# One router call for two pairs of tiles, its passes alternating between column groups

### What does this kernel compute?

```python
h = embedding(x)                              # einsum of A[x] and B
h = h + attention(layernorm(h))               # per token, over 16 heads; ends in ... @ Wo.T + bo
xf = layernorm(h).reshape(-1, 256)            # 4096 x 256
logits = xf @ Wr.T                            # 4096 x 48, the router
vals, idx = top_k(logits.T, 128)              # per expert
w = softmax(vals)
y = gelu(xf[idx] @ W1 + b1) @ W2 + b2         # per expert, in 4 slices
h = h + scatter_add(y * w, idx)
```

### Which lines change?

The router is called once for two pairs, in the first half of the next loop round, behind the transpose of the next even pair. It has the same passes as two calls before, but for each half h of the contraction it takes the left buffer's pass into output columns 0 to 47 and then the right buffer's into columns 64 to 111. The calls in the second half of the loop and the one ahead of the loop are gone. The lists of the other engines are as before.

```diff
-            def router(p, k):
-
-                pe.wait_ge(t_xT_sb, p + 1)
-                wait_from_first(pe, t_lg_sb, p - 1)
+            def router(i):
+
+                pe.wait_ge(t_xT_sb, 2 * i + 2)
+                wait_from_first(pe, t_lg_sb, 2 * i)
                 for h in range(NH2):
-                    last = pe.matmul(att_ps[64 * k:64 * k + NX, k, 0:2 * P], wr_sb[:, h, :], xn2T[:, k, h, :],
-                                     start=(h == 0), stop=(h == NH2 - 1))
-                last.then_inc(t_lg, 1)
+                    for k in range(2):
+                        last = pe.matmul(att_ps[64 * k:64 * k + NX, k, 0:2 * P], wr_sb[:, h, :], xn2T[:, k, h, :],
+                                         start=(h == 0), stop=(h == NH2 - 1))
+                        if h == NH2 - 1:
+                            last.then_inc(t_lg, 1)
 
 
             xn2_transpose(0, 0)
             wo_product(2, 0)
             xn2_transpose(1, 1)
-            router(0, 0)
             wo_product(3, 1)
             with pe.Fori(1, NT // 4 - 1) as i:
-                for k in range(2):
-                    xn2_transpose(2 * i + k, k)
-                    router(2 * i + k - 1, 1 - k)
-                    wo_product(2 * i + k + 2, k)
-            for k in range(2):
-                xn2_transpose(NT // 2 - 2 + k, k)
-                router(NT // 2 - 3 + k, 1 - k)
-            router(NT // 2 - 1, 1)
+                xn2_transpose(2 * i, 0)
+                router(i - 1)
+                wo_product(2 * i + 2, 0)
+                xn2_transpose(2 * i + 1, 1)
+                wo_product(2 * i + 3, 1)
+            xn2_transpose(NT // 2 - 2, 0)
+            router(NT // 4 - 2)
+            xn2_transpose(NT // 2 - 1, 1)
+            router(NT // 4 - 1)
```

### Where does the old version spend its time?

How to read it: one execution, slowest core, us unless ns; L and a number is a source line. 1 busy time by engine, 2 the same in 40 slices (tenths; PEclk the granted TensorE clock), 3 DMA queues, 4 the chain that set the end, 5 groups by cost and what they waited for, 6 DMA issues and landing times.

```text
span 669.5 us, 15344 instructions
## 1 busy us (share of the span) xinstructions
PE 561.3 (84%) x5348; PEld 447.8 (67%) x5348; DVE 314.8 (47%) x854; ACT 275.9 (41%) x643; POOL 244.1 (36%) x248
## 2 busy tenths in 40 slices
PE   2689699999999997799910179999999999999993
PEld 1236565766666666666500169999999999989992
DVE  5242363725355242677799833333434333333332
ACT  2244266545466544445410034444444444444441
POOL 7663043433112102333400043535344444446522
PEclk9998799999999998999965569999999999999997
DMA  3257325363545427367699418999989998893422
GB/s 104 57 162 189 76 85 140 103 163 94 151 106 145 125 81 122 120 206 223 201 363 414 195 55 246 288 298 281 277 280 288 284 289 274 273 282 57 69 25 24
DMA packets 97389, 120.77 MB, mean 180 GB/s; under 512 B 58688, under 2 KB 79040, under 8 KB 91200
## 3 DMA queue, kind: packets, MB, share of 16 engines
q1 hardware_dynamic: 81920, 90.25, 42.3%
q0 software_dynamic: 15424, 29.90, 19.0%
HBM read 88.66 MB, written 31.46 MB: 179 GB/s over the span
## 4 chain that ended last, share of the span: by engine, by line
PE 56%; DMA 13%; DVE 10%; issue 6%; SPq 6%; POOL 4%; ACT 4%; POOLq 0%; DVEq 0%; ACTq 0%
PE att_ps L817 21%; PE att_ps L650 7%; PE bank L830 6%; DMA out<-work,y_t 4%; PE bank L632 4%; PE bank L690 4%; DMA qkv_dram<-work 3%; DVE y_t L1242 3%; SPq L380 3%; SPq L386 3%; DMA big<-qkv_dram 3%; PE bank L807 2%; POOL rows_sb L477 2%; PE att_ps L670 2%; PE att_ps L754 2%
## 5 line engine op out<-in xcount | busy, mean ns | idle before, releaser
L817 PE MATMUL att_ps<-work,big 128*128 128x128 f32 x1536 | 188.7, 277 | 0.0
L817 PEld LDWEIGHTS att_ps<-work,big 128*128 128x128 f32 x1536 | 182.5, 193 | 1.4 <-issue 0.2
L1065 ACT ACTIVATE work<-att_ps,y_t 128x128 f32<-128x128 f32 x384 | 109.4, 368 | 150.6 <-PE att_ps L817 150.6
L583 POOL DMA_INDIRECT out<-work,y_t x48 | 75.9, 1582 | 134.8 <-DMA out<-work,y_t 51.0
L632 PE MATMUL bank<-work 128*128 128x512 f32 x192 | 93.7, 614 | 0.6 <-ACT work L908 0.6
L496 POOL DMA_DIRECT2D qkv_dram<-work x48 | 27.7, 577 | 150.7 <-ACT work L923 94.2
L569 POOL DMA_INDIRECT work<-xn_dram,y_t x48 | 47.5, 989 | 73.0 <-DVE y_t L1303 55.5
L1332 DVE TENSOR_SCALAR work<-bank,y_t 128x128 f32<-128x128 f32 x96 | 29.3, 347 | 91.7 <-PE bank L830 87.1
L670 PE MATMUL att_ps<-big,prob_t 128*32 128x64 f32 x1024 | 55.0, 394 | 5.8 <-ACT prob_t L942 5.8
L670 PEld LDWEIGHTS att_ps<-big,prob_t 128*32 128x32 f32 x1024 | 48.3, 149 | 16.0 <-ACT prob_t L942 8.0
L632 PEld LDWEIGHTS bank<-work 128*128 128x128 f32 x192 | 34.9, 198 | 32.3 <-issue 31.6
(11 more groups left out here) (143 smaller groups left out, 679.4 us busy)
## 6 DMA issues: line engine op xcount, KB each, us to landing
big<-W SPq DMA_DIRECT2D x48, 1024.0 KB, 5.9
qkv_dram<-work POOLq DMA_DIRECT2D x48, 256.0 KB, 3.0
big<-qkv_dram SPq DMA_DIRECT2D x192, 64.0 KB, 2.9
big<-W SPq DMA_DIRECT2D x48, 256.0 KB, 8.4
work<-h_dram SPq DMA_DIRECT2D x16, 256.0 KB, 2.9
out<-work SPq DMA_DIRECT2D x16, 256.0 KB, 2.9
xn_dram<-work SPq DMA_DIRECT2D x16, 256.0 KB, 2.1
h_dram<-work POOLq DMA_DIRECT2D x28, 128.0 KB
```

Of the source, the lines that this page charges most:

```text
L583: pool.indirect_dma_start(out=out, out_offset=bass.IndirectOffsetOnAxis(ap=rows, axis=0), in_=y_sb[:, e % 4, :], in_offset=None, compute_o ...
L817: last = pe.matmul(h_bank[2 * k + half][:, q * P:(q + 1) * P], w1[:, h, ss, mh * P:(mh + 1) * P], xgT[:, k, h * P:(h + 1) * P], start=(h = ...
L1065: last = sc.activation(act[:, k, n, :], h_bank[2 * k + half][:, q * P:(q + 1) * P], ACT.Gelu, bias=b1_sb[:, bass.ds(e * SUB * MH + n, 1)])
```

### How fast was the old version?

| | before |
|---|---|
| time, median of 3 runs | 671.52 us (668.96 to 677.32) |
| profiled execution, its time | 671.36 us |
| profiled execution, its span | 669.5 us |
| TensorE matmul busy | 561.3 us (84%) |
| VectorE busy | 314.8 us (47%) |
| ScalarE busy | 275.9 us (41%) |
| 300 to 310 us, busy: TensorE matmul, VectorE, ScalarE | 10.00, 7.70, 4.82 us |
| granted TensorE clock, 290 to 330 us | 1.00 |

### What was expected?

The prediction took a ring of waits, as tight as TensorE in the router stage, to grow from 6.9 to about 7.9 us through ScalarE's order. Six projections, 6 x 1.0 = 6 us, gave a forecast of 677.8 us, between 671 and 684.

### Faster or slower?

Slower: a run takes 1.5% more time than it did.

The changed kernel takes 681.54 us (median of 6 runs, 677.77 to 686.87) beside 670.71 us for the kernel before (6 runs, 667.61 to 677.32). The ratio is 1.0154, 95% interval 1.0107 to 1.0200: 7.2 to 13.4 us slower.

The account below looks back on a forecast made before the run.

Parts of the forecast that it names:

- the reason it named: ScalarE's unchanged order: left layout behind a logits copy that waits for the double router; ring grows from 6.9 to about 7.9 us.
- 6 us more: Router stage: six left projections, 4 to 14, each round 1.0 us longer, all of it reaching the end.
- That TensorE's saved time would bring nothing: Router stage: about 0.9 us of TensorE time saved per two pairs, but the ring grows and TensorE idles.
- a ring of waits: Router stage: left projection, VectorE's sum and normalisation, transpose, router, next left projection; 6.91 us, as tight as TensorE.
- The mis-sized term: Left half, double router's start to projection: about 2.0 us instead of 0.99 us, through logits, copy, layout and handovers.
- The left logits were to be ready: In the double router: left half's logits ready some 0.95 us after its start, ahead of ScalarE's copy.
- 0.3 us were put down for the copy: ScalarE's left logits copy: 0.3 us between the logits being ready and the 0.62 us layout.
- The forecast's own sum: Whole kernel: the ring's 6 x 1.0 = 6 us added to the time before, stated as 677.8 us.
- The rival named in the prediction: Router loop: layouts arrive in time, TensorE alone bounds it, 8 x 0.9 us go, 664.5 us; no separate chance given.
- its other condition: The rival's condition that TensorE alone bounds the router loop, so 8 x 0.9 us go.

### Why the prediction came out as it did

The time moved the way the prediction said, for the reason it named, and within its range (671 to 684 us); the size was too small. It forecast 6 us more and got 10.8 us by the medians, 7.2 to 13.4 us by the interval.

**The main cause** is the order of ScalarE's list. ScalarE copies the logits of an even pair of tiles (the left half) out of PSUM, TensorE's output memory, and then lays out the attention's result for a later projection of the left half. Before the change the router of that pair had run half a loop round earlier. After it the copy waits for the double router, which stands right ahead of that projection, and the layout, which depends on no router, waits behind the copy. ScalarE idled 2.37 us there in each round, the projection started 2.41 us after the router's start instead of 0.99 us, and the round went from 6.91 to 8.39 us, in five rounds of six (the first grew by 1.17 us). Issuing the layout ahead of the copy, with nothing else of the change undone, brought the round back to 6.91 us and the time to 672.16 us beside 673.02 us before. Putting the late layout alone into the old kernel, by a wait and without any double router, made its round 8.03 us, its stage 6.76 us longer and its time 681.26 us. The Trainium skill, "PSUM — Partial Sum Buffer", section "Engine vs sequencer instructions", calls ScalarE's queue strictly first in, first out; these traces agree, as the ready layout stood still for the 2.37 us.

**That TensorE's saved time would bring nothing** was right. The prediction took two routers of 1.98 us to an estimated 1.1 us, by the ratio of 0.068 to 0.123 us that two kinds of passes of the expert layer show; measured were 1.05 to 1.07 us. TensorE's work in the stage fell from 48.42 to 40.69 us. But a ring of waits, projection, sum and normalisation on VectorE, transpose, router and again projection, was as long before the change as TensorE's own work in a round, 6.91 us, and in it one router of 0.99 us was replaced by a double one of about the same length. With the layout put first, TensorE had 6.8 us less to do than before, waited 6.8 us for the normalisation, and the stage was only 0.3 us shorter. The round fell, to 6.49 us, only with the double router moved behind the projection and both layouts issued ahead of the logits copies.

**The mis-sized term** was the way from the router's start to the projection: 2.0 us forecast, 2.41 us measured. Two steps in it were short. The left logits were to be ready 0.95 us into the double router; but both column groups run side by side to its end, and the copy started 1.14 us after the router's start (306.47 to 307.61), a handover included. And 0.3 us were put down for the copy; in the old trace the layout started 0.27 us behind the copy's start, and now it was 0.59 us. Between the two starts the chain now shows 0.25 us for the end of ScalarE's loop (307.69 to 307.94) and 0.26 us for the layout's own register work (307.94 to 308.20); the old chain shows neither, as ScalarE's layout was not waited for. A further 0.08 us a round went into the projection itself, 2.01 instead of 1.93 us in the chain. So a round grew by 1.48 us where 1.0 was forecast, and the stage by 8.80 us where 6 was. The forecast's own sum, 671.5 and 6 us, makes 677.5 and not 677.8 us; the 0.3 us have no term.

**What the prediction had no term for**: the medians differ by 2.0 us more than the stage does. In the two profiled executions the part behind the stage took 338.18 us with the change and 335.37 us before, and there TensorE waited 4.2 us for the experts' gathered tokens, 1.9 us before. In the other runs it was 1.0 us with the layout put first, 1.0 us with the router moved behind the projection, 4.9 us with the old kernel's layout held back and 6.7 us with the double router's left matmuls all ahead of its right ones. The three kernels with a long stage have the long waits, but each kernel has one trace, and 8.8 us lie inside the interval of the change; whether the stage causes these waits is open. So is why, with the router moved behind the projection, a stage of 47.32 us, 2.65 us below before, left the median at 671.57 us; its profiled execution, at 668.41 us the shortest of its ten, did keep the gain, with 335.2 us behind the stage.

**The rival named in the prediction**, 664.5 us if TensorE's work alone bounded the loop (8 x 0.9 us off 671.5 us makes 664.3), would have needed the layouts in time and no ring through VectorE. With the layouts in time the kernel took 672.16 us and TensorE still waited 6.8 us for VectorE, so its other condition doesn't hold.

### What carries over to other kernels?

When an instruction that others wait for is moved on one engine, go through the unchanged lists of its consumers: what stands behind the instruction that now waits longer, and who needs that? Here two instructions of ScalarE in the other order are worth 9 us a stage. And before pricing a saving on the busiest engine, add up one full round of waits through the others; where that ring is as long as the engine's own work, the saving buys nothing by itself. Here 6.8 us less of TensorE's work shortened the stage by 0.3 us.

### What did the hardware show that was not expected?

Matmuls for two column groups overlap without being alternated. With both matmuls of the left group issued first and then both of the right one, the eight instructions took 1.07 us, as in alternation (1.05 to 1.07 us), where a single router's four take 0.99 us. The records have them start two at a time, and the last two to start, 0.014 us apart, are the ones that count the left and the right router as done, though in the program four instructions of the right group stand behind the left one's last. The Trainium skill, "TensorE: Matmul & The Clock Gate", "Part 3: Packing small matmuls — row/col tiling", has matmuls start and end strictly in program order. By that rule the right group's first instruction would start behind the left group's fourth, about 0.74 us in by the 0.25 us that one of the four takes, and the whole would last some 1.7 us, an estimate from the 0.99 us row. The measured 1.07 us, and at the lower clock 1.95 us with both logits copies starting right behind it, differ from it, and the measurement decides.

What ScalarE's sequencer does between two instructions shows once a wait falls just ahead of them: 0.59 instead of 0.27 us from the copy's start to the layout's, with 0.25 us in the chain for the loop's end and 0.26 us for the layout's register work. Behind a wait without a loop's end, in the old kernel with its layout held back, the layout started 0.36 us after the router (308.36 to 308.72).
•••••
ASSIGNMENT —
All lines above from the one with "condition doesn't hold." to the one with "### What carries over to other kernels?", inclusive, should be copied exactly, and no other lines.

ANSWER TO THIS EXERCISE —
**The rival named in the prediction**, 664.5 us if TensorE's work alone bounded the loop (8 x 0.9 us off 671.5 us makes 664.3), would have needed the layouts in time and no ring through VectorE. With the layouts in time the kernel took 672.16 us and TensorE still waited 6.8 us for VectorE, so its other condition doesn't hold.

### What carries over to other kernels?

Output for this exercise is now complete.